(Source records)

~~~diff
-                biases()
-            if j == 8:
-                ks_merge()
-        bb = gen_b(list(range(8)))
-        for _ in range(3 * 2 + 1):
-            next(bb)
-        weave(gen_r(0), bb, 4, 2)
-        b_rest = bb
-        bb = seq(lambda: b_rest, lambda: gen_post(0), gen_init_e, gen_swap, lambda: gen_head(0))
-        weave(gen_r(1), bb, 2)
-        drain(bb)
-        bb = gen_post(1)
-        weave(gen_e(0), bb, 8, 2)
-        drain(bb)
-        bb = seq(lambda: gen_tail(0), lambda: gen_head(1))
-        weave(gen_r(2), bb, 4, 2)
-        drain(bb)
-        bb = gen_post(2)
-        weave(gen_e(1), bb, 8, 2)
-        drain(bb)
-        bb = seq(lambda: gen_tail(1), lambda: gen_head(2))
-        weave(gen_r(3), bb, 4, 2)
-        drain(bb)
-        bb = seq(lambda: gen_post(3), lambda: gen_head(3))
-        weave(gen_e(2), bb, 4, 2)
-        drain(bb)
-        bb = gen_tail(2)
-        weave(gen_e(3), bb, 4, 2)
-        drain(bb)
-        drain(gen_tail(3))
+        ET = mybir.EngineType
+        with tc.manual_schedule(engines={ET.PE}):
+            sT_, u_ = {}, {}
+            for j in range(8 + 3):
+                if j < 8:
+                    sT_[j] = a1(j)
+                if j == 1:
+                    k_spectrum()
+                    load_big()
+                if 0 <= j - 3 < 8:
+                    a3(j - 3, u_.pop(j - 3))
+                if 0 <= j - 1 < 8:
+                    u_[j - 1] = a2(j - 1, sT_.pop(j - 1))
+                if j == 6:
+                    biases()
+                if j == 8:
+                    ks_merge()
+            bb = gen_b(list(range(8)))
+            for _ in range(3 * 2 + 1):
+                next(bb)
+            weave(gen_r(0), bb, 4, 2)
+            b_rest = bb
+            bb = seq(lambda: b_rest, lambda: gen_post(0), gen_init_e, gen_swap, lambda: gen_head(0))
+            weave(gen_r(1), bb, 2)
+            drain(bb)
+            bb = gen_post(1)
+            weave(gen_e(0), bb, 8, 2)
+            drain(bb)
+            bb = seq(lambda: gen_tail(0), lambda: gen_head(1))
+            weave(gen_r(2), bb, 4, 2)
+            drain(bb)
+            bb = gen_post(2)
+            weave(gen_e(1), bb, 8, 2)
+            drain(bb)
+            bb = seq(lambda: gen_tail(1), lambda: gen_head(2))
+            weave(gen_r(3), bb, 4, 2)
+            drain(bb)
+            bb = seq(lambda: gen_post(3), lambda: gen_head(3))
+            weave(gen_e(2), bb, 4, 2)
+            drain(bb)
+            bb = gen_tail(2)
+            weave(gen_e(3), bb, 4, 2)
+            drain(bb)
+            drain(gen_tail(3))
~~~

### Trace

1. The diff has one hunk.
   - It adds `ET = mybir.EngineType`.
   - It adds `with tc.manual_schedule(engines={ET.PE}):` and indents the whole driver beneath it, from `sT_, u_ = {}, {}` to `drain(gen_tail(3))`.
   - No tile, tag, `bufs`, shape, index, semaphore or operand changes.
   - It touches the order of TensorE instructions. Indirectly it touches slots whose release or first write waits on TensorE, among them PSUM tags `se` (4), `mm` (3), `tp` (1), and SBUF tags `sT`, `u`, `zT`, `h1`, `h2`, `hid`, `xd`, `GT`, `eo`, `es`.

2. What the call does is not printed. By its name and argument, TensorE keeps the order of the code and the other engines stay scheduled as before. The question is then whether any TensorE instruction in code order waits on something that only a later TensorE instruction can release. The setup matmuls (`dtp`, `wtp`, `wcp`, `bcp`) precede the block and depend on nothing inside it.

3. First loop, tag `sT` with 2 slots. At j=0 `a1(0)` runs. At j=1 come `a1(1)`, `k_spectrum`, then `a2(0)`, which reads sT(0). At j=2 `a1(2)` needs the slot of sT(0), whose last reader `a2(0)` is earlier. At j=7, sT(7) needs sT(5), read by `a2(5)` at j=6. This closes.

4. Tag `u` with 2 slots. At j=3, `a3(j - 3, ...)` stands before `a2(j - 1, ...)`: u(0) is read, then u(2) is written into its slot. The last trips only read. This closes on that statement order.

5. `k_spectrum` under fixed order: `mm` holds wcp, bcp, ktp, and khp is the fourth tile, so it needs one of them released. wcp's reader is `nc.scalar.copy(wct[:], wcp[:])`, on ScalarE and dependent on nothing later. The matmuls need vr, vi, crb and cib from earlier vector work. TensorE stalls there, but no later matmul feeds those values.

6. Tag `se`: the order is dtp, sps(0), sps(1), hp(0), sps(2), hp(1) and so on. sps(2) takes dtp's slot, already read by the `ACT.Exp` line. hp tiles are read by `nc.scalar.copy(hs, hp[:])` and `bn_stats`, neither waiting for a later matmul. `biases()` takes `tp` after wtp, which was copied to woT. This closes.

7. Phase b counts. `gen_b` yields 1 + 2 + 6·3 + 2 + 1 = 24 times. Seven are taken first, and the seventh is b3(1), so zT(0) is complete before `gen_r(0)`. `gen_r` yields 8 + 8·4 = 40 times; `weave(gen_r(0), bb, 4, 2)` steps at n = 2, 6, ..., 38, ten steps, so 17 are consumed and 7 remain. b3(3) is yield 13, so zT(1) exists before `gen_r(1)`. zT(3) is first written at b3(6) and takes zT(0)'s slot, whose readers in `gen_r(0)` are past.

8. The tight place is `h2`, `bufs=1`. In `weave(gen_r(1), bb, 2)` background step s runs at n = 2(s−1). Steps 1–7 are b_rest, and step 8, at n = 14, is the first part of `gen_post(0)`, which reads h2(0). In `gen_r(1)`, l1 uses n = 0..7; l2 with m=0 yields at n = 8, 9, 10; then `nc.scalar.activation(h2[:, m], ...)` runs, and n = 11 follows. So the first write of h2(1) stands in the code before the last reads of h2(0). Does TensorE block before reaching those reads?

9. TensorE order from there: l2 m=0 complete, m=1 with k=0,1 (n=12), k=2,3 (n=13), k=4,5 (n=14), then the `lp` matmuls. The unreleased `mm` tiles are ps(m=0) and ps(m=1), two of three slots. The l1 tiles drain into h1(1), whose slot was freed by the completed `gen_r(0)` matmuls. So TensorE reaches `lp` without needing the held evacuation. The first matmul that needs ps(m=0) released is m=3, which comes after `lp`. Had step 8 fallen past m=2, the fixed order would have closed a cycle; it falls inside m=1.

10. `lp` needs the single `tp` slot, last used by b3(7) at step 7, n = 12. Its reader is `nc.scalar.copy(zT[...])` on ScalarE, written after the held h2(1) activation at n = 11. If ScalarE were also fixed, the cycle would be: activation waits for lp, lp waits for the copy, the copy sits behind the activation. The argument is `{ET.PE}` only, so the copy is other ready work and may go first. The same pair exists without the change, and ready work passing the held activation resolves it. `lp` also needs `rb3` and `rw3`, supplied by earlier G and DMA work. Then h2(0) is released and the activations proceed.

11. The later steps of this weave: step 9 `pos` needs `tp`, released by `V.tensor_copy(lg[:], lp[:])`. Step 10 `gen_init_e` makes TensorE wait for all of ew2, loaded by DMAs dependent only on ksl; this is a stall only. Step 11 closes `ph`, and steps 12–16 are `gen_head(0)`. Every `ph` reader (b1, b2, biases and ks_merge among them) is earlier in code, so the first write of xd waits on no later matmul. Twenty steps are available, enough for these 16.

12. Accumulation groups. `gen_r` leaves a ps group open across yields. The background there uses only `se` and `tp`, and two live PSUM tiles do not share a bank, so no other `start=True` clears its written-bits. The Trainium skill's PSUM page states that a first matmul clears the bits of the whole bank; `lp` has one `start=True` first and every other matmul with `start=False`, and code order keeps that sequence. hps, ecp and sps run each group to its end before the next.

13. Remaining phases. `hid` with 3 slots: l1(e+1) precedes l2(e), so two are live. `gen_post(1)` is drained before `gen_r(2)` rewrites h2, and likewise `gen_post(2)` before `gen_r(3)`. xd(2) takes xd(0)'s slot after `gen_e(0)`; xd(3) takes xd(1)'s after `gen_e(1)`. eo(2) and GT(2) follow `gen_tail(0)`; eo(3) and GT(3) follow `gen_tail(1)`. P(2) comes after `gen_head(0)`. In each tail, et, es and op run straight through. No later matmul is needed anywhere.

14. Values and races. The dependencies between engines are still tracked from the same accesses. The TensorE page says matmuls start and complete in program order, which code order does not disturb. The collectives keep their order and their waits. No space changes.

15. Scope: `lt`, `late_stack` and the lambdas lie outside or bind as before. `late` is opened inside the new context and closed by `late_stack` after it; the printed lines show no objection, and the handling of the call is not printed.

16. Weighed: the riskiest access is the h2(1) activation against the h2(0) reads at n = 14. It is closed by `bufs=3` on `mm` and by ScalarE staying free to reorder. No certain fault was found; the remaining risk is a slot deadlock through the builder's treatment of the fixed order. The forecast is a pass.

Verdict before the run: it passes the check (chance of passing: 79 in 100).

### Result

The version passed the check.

:: Task item ::
Only exact copies of the lines from the one containing "Verdict before the" to the end of the records belong in the answer.

:: Answer box ::
Verdict before the run: it passes the check (chance of passing: 79 in 100).

### Result

The version passed the check.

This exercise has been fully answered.